ACTIVITY >> Output the data below line for line, exactly, up to and including the line where "The pattern repeats" appears.

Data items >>
* * * * * * * * *

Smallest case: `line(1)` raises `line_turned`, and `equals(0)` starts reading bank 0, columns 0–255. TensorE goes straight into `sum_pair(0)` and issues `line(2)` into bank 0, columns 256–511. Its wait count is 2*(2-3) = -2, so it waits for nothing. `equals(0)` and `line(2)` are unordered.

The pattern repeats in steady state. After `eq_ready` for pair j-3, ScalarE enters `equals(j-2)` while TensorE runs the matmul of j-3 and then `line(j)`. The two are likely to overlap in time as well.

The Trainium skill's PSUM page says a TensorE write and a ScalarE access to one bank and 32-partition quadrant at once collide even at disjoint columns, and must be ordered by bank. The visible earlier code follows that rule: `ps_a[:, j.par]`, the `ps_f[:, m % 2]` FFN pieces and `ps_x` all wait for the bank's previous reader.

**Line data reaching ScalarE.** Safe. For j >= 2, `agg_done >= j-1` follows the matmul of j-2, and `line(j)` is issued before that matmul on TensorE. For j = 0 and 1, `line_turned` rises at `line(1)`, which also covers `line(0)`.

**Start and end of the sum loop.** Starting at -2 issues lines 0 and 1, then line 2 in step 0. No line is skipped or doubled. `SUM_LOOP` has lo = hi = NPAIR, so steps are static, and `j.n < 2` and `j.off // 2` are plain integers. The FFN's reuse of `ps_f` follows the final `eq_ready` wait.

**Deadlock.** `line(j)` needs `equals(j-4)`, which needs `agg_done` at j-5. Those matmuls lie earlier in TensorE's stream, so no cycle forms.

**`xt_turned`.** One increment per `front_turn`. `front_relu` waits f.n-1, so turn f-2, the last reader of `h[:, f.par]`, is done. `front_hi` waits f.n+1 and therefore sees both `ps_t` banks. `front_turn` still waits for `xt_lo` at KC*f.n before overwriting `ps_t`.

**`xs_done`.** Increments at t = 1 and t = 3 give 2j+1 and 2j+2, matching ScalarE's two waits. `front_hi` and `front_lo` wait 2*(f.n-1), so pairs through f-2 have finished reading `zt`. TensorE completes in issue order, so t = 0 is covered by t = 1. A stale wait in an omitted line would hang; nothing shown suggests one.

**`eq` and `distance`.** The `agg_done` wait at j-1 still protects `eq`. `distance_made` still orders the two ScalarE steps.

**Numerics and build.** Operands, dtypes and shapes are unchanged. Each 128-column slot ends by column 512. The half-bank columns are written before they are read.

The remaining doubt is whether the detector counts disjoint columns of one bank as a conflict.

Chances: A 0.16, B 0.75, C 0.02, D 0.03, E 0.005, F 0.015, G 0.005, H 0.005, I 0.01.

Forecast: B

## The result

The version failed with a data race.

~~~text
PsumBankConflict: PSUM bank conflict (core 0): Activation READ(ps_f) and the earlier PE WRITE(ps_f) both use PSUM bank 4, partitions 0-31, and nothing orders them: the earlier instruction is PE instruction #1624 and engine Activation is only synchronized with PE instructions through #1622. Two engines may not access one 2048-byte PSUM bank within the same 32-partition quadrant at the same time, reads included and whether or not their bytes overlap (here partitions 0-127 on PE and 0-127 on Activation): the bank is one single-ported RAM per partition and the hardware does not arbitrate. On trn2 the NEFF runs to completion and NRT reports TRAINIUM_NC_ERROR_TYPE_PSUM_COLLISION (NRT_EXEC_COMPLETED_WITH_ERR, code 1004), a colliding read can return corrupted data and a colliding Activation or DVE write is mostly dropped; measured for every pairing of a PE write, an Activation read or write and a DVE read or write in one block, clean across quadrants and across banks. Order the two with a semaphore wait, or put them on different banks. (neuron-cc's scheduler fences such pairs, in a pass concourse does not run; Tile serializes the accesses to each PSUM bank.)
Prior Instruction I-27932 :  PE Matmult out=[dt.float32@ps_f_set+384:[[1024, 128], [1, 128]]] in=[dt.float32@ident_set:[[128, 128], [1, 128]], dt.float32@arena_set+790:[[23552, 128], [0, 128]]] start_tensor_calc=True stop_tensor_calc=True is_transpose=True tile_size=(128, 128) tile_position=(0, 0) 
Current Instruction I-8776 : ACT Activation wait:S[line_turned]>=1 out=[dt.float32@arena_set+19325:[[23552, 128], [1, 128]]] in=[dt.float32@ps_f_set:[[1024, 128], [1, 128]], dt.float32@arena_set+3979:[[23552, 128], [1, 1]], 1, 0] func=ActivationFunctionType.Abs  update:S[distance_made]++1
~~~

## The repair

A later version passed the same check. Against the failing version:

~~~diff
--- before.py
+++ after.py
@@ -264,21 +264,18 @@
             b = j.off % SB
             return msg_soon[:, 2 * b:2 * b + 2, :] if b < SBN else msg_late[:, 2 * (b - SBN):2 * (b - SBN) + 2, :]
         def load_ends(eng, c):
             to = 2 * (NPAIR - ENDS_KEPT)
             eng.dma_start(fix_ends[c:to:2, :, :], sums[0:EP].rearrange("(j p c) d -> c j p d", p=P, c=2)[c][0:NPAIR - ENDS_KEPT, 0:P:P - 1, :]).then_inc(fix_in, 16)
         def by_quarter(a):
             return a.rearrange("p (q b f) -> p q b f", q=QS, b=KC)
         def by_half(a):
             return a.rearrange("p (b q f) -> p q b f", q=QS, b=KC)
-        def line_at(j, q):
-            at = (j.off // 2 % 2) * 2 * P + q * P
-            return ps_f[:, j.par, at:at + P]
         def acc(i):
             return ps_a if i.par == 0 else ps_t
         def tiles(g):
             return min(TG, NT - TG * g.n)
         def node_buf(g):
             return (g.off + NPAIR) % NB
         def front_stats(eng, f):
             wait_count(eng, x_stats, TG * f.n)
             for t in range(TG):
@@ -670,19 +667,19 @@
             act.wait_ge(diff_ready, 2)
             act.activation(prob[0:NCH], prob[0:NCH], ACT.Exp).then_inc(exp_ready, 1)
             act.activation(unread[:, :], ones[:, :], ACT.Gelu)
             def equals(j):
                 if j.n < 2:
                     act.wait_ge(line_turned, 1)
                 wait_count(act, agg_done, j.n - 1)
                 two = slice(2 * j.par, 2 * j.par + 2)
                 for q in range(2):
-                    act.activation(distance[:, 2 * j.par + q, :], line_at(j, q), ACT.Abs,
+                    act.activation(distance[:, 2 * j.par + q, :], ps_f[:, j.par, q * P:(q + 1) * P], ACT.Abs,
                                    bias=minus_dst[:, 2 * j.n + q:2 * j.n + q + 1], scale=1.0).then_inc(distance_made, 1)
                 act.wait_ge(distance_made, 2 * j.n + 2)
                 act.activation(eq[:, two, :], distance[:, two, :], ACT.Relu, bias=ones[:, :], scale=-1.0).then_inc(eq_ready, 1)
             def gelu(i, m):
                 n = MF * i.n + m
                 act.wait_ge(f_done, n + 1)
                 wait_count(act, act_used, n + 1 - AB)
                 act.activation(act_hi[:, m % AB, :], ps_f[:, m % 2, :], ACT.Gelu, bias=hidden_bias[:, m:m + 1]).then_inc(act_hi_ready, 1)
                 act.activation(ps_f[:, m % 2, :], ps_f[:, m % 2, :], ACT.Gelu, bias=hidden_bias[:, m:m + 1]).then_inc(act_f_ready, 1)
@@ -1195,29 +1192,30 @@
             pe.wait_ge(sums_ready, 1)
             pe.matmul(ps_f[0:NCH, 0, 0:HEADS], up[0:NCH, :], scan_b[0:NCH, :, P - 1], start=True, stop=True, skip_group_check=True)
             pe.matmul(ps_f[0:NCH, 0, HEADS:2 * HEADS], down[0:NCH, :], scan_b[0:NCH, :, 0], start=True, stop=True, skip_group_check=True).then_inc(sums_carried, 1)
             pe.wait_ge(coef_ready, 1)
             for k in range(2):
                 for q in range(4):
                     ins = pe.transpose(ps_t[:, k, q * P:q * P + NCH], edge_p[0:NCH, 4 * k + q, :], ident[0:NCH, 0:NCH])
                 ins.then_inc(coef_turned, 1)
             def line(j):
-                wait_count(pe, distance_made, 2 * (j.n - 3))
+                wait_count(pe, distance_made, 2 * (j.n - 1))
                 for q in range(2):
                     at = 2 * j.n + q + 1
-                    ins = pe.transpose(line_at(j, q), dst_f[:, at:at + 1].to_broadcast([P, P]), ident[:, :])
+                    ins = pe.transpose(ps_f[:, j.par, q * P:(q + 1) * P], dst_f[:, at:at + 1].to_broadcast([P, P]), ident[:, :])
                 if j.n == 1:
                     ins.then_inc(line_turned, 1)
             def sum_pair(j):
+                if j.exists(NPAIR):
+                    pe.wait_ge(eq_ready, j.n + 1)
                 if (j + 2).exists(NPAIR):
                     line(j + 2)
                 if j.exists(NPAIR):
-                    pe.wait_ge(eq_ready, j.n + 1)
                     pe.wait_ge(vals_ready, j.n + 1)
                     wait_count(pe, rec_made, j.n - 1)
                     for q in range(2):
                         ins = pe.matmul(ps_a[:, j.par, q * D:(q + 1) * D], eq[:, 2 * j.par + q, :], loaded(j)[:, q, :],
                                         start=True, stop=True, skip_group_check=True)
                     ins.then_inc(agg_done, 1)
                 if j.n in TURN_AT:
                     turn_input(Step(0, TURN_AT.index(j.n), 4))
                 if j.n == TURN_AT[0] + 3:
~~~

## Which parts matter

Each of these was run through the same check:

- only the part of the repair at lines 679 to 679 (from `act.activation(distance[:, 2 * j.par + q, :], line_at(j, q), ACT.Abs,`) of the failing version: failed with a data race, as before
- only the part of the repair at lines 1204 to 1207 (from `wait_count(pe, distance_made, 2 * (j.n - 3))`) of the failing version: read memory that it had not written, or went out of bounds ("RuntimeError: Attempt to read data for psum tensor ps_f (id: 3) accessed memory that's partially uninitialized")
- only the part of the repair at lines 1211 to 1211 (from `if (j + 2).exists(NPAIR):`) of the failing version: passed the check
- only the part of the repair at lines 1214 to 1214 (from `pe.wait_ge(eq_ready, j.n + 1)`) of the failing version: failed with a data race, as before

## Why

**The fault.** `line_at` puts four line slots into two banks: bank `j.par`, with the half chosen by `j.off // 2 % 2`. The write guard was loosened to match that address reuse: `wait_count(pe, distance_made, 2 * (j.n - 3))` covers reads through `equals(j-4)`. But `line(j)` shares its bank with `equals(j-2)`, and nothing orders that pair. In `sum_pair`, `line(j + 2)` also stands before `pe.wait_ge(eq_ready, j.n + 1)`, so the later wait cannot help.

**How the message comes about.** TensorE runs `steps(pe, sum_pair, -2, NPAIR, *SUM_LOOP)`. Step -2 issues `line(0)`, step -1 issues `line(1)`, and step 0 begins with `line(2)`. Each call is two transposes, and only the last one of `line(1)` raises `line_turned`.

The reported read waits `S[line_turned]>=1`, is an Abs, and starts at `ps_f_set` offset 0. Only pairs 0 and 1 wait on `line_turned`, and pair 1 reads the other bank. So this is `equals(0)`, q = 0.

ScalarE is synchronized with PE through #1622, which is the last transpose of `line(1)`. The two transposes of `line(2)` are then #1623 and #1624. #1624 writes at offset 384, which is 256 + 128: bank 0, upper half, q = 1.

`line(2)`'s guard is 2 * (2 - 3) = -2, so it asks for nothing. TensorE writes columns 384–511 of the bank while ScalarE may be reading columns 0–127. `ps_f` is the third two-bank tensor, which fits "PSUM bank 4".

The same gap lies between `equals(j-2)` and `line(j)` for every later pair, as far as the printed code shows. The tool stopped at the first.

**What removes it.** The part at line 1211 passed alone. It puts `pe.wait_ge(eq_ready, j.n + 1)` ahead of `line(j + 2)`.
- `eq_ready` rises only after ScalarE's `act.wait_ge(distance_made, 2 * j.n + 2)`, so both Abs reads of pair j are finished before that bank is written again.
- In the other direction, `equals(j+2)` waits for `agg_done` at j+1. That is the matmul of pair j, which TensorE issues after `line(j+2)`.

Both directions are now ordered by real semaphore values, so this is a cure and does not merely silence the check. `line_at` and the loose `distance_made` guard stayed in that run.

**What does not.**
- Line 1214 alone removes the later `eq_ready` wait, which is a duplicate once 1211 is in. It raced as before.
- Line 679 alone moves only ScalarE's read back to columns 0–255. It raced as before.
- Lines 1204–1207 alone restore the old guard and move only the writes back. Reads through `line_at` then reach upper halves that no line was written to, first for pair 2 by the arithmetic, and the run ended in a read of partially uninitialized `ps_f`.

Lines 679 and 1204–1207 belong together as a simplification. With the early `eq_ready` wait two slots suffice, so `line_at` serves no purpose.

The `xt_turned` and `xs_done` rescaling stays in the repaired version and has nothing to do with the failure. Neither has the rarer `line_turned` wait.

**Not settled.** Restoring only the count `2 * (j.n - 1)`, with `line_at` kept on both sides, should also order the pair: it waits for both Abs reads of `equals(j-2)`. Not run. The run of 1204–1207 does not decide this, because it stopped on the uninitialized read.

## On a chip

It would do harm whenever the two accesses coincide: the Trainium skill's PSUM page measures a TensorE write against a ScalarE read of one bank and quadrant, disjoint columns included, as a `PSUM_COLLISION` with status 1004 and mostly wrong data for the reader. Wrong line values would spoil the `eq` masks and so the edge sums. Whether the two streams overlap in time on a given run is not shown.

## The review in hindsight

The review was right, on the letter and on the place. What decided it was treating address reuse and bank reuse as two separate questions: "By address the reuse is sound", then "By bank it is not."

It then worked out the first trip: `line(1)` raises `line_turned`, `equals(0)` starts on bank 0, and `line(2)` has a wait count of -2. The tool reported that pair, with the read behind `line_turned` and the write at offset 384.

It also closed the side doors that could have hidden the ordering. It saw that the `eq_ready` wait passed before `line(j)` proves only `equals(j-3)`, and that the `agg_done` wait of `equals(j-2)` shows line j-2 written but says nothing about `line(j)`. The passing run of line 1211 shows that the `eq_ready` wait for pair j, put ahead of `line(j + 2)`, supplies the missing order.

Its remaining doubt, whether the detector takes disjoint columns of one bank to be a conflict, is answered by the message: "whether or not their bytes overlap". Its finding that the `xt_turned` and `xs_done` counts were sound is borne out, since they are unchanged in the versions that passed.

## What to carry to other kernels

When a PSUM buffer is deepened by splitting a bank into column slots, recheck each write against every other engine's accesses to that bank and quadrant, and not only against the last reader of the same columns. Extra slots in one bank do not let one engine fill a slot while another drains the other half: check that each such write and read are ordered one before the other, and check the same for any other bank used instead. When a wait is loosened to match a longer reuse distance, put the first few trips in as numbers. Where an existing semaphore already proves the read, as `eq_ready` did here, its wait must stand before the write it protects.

* * * * * * * * *

RESPONSE BOX >>
Smallest case: `line(1)` raises `line_turned`, and `equals(0)` starts reading bank 0, columns 0–255. TensorE goes straight into `sum_pair(0)` and issues `line(2)` into bank 0, columns 256–511. Its wait count is 2*(2-3) = -2, so it waits for nothing. `equals(0)` and `line(2)` are unordered.

The pattern repeats in steady state. After `eq_ready` for pair j-3, ScalarE enters `equals(j-2)` while TensorE runs the matmul of j-3 and then `line(j)`. The two are likely to overlap in time as well.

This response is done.